Salt sensitivity assay

The experiments were carried out according to Wang et al. (2008b) and Jin et al. (2023). Seeds of the plants from different genotypes were surface sterilized and sown on 1/2 MS medium with or without different concentration of NaCl. Growth status of root hair, primary root, and germination of 4-day-old seedlings were examined. Root hair length, root hair density, primary root length, and biomass were quantitatively measured.

F-actin microfilaments imaging and quantification

For in planta F-actin observation, the ABD2-GFP marker line was crossed into the spi-142 background and unsegregated spi-142 ABD2-GFP plants were selected in subsequent generations by genomic PCR and GFP fluorescence analyses. F-actin organization in root hairs and root epidermal cells were examined with a spinning disk confocal system built on a DMi8 inverted microscope (Lecia) equipped with a CSU-W1 confocal scanner unit (Yokogawa) and an iXon Ultra 888 EMCCD camera (Andor) with a HC PL APO 63 × N.A.1.30 glycerol objective (Leica). Images were taken through Z-stacking with a 0.5 um z-step. GFP was excited at 488 nm.

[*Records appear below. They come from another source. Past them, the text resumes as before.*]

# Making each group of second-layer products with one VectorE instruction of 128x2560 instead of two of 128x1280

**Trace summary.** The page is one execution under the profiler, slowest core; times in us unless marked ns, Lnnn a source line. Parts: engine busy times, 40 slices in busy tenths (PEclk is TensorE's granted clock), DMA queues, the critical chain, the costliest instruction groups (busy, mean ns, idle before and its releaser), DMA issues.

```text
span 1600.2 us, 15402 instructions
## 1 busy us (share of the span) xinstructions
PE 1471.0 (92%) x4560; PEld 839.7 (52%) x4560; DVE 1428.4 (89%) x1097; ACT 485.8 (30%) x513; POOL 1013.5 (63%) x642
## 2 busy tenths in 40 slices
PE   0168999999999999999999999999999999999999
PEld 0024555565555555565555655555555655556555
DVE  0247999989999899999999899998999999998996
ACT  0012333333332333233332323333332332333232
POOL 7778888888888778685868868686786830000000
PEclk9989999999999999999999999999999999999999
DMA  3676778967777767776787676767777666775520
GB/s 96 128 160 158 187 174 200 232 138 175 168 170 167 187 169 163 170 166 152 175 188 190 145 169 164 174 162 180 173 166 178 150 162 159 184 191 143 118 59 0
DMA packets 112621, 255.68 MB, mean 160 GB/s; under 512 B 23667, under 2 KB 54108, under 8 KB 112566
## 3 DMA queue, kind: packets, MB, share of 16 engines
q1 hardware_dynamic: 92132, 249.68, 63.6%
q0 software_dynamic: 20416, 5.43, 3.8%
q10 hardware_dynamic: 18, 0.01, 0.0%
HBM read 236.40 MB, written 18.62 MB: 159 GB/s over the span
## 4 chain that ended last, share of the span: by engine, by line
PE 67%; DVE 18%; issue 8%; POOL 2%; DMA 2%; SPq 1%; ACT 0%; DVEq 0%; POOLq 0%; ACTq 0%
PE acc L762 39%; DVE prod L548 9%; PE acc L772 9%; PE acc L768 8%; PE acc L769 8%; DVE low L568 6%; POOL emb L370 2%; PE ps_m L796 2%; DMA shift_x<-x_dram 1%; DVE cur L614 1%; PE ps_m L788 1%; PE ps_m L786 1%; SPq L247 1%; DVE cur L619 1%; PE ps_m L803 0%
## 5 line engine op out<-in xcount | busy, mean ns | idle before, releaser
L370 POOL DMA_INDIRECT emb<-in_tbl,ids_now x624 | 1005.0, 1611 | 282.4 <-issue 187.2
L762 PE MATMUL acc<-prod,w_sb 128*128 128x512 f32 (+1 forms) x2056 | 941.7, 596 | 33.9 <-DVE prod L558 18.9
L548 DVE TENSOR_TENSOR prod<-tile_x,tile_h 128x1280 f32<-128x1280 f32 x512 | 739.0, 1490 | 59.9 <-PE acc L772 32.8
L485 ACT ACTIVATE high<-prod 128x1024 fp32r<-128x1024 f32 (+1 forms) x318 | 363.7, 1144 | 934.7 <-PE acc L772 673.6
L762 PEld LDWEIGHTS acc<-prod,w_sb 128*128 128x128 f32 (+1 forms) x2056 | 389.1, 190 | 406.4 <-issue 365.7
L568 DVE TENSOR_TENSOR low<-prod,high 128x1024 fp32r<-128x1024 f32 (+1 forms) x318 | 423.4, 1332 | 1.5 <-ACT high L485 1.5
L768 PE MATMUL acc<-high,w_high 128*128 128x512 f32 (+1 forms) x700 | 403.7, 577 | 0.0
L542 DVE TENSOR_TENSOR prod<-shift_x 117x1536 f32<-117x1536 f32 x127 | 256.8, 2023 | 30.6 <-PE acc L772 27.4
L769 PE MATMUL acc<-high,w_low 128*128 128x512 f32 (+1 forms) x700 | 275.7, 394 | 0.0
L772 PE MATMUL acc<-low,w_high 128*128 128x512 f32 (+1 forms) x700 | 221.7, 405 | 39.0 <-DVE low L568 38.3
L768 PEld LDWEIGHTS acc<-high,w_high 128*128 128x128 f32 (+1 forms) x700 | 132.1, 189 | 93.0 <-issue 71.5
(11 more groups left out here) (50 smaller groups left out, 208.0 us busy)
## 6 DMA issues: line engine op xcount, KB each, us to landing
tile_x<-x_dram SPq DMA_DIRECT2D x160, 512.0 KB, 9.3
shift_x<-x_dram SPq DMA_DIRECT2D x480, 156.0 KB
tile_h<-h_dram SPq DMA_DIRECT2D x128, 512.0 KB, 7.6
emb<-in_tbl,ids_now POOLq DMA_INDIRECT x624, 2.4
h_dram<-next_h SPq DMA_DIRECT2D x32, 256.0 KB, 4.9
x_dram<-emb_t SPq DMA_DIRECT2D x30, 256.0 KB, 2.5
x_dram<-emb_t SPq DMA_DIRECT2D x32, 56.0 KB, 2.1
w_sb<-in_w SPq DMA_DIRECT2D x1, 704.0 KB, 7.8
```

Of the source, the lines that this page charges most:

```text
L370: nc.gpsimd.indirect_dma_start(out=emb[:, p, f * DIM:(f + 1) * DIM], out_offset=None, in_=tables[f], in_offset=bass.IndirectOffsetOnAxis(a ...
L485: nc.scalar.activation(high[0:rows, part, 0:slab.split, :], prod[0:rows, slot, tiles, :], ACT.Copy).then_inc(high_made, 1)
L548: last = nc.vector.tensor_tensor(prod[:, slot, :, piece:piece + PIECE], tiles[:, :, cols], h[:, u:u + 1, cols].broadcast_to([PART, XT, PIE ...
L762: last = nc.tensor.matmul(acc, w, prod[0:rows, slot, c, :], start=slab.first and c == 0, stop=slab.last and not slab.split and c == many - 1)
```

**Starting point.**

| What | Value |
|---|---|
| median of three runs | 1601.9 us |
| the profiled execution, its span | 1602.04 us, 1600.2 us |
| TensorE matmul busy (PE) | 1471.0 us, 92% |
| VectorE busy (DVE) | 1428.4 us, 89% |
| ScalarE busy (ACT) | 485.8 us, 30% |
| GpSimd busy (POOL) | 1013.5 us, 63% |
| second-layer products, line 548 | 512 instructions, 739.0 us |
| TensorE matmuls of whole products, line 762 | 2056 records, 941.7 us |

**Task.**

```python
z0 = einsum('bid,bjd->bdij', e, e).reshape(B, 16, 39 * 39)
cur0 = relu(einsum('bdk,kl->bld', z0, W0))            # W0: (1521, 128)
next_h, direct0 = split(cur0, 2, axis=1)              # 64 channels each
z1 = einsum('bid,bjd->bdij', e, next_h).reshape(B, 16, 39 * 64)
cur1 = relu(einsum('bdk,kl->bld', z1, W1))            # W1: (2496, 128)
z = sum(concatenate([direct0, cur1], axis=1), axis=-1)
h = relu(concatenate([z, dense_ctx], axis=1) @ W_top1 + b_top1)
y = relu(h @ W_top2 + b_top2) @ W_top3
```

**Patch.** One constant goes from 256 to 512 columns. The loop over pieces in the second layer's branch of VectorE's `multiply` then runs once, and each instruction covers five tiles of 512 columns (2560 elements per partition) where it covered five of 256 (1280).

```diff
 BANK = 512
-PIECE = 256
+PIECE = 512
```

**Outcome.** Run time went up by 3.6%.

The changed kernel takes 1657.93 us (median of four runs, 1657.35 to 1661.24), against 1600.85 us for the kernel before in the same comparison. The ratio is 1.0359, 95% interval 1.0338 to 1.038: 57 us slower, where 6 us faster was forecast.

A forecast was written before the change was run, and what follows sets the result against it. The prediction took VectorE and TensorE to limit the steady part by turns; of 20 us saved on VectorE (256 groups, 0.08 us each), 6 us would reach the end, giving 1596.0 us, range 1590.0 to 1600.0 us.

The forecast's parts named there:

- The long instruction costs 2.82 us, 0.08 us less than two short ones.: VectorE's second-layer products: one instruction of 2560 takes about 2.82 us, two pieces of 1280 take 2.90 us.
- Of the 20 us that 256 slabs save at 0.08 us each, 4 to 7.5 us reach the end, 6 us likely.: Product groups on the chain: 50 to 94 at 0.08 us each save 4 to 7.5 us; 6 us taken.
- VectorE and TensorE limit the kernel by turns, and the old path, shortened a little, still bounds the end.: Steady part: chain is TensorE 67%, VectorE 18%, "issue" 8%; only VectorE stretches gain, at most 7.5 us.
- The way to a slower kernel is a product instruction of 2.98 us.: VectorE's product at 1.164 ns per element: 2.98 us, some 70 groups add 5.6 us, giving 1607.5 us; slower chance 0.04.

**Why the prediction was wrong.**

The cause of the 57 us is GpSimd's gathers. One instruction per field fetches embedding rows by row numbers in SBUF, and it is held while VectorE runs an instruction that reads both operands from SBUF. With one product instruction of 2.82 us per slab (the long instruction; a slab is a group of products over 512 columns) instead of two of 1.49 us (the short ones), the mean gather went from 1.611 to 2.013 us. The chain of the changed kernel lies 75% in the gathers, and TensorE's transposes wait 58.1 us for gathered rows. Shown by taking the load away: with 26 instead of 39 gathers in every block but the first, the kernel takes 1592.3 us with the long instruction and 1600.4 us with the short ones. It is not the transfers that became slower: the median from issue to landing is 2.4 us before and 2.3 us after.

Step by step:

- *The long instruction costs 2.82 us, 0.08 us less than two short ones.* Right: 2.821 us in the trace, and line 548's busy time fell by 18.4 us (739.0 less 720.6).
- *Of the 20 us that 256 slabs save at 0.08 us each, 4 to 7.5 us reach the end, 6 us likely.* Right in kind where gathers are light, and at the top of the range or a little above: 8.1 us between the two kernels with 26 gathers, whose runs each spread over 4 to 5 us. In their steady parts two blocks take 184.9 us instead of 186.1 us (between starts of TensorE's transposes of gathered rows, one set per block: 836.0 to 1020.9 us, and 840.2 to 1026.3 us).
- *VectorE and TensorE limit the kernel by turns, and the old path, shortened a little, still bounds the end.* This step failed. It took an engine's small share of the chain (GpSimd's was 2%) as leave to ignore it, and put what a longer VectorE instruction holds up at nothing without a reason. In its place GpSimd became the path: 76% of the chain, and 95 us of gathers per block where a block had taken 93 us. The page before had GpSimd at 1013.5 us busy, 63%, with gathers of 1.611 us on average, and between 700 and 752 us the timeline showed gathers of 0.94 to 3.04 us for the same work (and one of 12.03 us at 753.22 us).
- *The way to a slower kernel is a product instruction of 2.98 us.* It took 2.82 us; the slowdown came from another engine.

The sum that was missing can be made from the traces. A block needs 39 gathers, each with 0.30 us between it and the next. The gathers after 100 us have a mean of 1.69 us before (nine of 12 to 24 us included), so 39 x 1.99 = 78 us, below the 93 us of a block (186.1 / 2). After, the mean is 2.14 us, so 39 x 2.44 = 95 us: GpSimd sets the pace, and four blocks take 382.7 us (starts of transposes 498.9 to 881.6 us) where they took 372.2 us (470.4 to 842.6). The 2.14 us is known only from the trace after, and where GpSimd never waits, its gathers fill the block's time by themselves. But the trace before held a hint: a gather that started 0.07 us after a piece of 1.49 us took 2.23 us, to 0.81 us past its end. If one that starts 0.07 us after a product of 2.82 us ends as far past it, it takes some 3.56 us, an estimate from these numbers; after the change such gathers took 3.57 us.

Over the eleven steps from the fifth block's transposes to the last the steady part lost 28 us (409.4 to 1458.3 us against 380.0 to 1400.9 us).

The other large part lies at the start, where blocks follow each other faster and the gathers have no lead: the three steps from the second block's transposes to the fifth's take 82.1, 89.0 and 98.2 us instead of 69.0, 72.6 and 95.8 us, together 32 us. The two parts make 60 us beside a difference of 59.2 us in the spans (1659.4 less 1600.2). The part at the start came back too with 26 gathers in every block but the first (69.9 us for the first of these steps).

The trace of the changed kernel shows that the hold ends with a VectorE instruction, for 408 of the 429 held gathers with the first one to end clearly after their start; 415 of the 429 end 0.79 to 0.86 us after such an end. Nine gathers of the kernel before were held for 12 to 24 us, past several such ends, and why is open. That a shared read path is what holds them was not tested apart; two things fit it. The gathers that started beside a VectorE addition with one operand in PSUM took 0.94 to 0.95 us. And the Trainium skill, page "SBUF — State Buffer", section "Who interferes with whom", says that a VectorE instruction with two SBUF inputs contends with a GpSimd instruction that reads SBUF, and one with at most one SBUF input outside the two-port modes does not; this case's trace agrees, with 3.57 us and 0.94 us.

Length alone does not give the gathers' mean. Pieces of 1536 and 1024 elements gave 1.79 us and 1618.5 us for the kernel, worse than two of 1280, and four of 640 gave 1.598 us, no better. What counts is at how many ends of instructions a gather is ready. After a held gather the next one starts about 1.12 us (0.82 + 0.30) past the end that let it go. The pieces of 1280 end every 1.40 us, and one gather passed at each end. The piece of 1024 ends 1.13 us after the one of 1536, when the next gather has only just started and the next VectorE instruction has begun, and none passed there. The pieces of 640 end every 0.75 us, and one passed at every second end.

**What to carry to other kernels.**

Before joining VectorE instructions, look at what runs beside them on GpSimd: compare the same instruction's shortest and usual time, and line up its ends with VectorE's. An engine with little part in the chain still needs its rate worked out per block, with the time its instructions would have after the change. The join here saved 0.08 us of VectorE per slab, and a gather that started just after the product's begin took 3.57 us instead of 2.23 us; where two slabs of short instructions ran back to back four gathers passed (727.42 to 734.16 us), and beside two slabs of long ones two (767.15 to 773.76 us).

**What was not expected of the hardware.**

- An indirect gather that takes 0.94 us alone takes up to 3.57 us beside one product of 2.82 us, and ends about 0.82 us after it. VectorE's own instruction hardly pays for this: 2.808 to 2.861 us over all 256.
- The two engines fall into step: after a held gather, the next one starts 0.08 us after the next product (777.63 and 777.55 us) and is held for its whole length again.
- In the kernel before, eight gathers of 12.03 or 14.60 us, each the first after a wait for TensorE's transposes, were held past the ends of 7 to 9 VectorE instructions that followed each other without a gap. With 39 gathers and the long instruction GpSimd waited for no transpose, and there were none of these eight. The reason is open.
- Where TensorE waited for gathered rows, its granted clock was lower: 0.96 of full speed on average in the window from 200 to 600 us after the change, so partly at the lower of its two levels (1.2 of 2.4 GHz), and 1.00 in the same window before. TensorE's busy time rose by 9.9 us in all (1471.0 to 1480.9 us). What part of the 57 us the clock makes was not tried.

Actin density measurements were performed according to Guan et al. (2021). Images acquired were opened with Fiji-Image J, and a line of fixed length (10 μm) perpendicular to the directions of most F-actin was draw and the numbers of F-actin across the line were counted. F-actin angles and anisotropy quantifications were performed according to Boudaoud et al. (2014). Images were loaded in Image J and angles of individual F-actin were measured. Actin filaments parallel to the cell extension direction were defined as 0° while those perpendicular to the cell’s longitudinal axis were defined as 90°. For F-actin anisotropy evaluation, the following convention was used: anisotropy score 0 = no order (purely isotropic arrays) and 1 = perfectly ordered (purely anisotropic arrays). For each scenario, a total of 8-10 seedling roots were analyzed, and 2-3 root epidermal cells with clear F-actin configuration in each seedling were selected for quantitative analyses. For F-actin angles analyses, 10 actin filaments or bundles in each cell were selected for measurements, therefore, about 300 (10 x 3 x 10) actin filaments were surveyed in each condition. Values of F-actin angle were divided into 6 intervals (0-15°, 15-30°, 30-45°, 45-60°, 60-75°,75-90°), respectively. The frequency of the F-actin angles in each interval was analyzed, and finally exhibited as a heatmap.

Statistical analyses

Statistical analyses were carried out using Graphpad Prism software. Data are presented as means and standard diviations of the distributions. Student’s t test were performed to determine the significance of differences between data sets. All tests were two tailed, performed at the significance level P = 0.05. For all analyses, P < 0.05 was considered statistically significant (*P < 0.05; ** P < 0.01; *** P < 0.001; **** P < 0.0001; n.s. not significant, P > 0.05).